Every record that follows must be given again exactly.

------ RECORDED INFORMATION

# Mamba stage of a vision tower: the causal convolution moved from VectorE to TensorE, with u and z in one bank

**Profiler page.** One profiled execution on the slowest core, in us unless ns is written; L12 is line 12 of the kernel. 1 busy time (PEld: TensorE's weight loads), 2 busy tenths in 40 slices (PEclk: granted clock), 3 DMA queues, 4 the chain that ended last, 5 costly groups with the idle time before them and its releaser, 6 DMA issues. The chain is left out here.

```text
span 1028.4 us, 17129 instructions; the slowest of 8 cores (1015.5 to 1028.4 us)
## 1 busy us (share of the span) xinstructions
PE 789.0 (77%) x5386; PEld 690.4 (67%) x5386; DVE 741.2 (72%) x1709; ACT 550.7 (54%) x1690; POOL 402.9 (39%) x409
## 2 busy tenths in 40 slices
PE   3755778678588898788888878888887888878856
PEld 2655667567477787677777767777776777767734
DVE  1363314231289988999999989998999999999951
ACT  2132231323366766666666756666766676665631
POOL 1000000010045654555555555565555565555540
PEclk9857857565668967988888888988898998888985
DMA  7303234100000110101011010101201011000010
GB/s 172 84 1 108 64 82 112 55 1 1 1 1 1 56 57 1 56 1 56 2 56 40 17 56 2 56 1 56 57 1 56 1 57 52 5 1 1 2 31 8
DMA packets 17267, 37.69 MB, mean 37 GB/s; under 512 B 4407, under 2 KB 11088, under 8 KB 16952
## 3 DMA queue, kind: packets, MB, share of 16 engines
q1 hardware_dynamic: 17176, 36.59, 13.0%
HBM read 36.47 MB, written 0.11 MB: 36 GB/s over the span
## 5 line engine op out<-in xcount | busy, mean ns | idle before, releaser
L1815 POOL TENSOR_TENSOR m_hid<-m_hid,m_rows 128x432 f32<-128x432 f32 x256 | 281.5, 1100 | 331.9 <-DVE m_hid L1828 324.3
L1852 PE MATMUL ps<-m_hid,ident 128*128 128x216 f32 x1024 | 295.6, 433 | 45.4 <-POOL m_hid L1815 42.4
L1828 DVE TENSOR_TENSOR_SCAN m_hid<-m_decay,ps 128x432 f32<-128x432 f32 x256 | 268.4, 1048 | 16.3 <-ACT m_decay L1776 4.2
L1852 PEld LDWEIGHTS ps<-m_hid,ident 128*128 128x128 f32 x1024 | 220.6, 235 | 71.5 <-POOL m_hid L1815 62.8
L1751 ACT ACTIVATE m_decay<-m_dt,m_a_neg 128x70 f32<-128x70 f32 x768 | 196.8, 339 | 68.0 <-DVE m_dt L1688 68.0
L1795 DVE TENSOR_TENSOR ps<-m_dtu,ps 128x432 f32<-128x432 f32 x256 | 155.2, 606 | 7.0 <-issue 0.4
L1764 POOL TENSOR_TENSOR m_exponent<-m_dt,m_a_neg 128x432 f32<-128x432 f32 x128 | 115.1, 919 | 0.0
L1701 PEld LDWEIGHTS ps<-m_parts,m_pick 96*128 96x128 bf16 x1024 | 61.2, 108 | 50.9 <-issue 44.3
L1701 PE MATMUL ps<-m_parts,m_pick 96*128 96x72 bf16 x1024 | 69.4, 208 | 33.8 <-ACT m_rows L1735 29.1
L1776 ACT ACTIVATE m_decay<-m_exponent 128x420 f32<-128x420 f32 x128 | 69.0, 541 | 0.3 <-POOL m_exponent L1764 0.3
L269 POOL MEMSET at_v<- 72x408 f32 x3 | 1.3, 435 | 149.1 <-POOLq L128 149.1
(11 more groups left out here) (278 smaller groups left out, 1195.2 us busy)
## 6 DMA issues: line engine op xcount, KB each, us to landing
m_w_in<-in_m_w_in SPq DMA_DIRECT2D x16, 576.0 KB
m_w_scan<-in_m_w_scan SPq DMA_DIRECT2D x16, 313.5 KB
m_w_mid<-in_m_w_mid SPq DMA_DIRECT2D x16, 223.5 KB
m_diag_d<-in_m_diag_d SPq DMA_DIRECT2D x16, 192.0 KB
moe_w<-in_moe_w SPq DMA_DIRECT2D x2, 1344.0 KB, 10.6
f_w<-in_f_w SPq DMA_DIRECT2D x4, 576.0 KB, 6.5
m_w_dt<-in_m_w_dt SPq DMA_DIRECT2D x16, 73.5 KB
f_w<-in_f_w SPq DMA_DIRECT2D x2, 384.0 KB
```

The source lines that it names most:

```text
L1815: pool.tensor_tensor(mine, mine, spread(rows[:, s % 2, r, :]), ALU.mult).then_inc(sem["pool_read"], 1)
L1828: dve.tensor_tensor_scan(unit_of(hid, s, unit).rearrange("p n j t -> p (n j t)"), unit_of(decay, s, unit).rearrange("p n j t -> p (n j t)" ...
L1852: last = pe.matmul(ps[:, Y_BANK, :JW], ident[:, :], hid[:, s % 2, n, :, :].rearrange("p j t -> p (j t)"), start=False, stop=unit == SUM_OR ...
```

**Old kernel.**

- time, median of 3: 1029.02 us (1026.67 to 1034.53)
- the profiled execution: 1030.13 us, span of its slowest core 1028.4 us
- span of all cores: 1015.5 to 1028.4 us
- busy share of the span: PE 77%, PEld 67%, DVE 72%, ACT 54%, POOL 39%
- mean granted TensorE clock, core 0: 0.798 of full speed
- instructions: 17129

------------

→ RESULT BELOW:
# Mamba stage of a vision tower: the causal convolution moved from VectorE to TensorE, with u and z in one bank

**Profiler page.** One profiled execution on the slowest core, in us unless ns is written; L12 is line 12 of the kernel. 1 busy time (PEld: TensorE's weight loads), 2 busy tenths in 40 slices (PEclk: granted clock), 3 DMA queues, 4 the chain that ended last, 5 costly groups with the idle time before them and its releaser, 6 DMA issues. The chain is left out here.

```text
span 1028.4 us, 17129 instructions; the slowest of 8 cores (1015.5 to 1028.4 us)
## 1 busy us (share of the span) xinstructions
PE 789.0 (77%) x5386; PEld 690.4 (67%) x5386; DVE 741.2 (72%) x1709; ACT 550.7 (54%) x1690; POOL 402.9 (39%) x409
## 2 busy tenths in 40 slices
PE   3755778678588898788888878888887888878856
PEld 2655667567477787677777767777776777767734
DVE  1363314231289988999999989998999999999951
ACT  2132231323366766666666756666766676665631
POOL 1000000010045654555555555565555565555540
PEclk9857857565668967988888888988898998888985
DMA  7303234100000110101011010101201011000010
GB/s 172 84 1 108 64 82 112 55 1 1 1 1 1 56 57 1 56 1 56 2 56 40 17 56 2 56 1 56 57 1 56 1 57 52 5 1 1 2 31 8
DMA packets 17267, 37.69 MB, mean 37 GB/s; under 512 B 4407, under 2 KB 11088, under 8 KB 16952
## 3 DMA queue, kind: packets, MB, share of 16 engines
q1 hardware_dynamic: 17176, 36.59, 13.0%
HBM read 36.47 MB, written 0.11 MB: 36 GB/s over the span
## 5 line engine op out<-in xcount | busy, mean ns | idle before, releaser
L1815 POOL TENSOR_TENSOR m_hid<-m_hid,m_rows 128x432 f32<-128x432 f32 x256 | 281.5, 1100 | 331.9 <-DVE m_hid L1828 324.3
L1852 PE MATMUL ps<-m_hid,ident 128*128 128x216 f32 x1024 | 295.6, 433 | 45.4 <-POOL m_hid L1815 42.4
L1828 DVE TENSOR_TENSOR_SCAN m_hid<-m_decay,ps 128x432 f32<-128x432 f32 x256 | 268.4, 1048 | 16.3 <-ACT m_decay L1776 4.2
L1852 PEld LDWEIGHTS ps<-m_hid,ident 128*128 128x128 f32 x1024 | 220.6, 235 | 71.5 <-POOL m_hid L1815 62.8
L1751 ACT ACTIVATE m_decay<-m_dt,m_a_neg 128x70 f32<-128x70 f32 x768 | 196.8, 339 | 68.0 <-DVE m_dt L1688 68.0
L1795 DVE TENSOR_TENSOR ps<-m_dtu,ps 128x432 f32<-128x432 f32 x256 | 155.2, 606 | 7.0 <-issue 0.4
L1764 POOL TENSOR_TENSOR m_exponent<-m_dt,m_a_neg 128x432 f32<-128x432 f32 x128 | 115.1, 919 | 0.0
L1701 PEld LDWEIGHTS ps<-m_parts,m_pick 96*128 96x128 bf16 x1024 | 61.2, 108 | 50.9 <-issue 44.3
L1701 PE MATMUL ps<-m_parts,m_pick 96*128 96x72 bf16 x1024 | 69.4, 208 | 33.8 <-ACT m_rows L1735 29.1
L1776 ACT ACTIVATE m_decay<-m_exponent 128x420 f32<-128x420 f32 x128 | 69.0, 541 | 0.3 <-POOL m_exponent L1764 0.3
L269 POOL MEMSET at_v<- 72x408 f32 x3 | 1.3, 435 | 149.1 <-POOLq L128 149.1
(11 more groups left out here) (278 smaller groups left out, 1195.2 us busy)
## 6 DMA issues: line engine op xcount, KB each, us to landing
m_w_in<-in_m_w_in SPq DMA_DIRECT2D x16, 576.0 KB
m_w_scan<-in_m_w_scan SPq DMA_DIRECT2D x16, 313.5 KB
m_w_mid<-in_m_w_mid SPq DMA_DIRECT2D x16, 223.5 KB
m_diag_d<-in_m_diag_d SPq DMA_DIRECT2D x16, 192.0 KB
moe_w<-in_moe_w SPq DMA_DIRECT2D x2, 1344.0 KB, 10.6
f_w<-in_f_w SPq DMA_DIRECT2D x4, 576.0 KB, 6.5
m_w_dt<-in_m_w_dt SPq DMA_DIRECT2D x16, 73.5 KB
f_w<-in_f_w SPq DMA_DIRECT2D x2, 384.0 KB
```

The source lines that it names most:

```text
L1815: pool.tensor_tensor(mine, mine, spread(rows[:, s % 2, r, :]), ALU.mult).then_inc(sem["pool_read"], 1)
L1828: dve.tensor_tensor_scan(unit_of(hid, s, unit).rearrange("p n j t -> p (n j t)"), unit_of(decay, s, unit).rearrange("p n j t -> p (n j t)" ...
L1852: last = pe.matmul(ps[:, Y_BANK, :JW], ident[:, :], hid[:, s % 2, n, :, :].rearrange("p j t -> p (j t)"), start=False, stop=unit == SUM_OR ...
```

**Old kernel.**

- time, median of 3: 1029.02 us (1026.67 to 1034.53)
- the profiled execution: 1030.13 us, span of its slowest core 1028.4 us
- span of all cores: 1015.5 to 1028.4 us
- busy share of the span: PE 77%, PEld 67%, DVE 72%, ACT 54%, POOL 39%
- mean granted TensorE clock, core 0: 0.798 of full speed
- instructions: 17129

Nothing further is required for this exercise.